How has the program been received? What do you hear from those who have benefitted from it?

They appreciate that we’re here and they are grateful for the support, for the personal relationship we have with them. They feel comfortable and confident in the support they get from us.

A lot of organizations have stipulations or require you to be in active treatment, but not with Susan G. Komen. Our patients appreciate that they’re able to contact us, that we have someone on the phone that’s not only there to support you, but also understand what you’re going through and help you navigate.

If someone wants to learn more about the program, how do they do so?

The Komen Patient Care Center can help meet the needs of anyone impacted by breast cancer. Our navigators offer free, personalized navigation services to patients, caregivers and family members, including breast health and breast cancer information, access to services and resources, emotional support and more. Get connected with a Komen navigator at 1-877-GO KOMEN or helpline@komen.org

Resources are not only available to patients, but to caregivers and loved ones as well. To learn more about Komen’s Patient Care Center or the Stand for H.E.R. program, visit Komen.org/patientcarecenter and Komen.org/standforher.

How important is it for breast cancer patients to have support from their family and friends during this time?

It is vital. Who wants to go through a life-changing diagnosis with no support?

Unfortunately, there are a lot of patients who don’t have anybody. If you don’t have any support, you’re left feeling alone, which makes it feel like you don’t have a reason to fight.

They need to be able to talk to somebody, they need to have practical support to help make it to appointments and coordinate other things like transportation. Having that extra help and support is monumental.

But when they don’t have anybody, I have them.

Do you refer patients and their family caregivers to CaringBridge and if so, how have you seen it improve patient well-being by being connected to loved ones for support?

Yes. My colleagues and I have referred many patients to CaringBridge.
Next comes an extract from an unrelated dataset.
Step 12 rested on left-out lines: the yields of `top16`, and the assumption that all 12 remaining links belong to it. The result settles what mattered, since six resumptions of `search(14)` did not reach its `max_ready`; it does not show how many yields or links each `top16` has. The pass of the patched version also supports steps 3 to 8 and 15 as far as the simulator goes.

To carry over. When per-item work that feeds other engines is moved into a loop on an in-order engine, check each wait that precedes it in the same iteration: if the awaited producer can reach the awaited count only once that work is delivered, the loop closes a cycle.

Our patients love the fact that they’re able to notate what their plans are, and coordinate help for things like appointments. Their family is able to see what they need and tell them, “I’m going to pick this day to take you, and this person will take you this day,” and so on. They love the positive messages they receive on CaringBridge, and that they’re able to connect with loved ones on a different level. It provides a connection to and for everyone.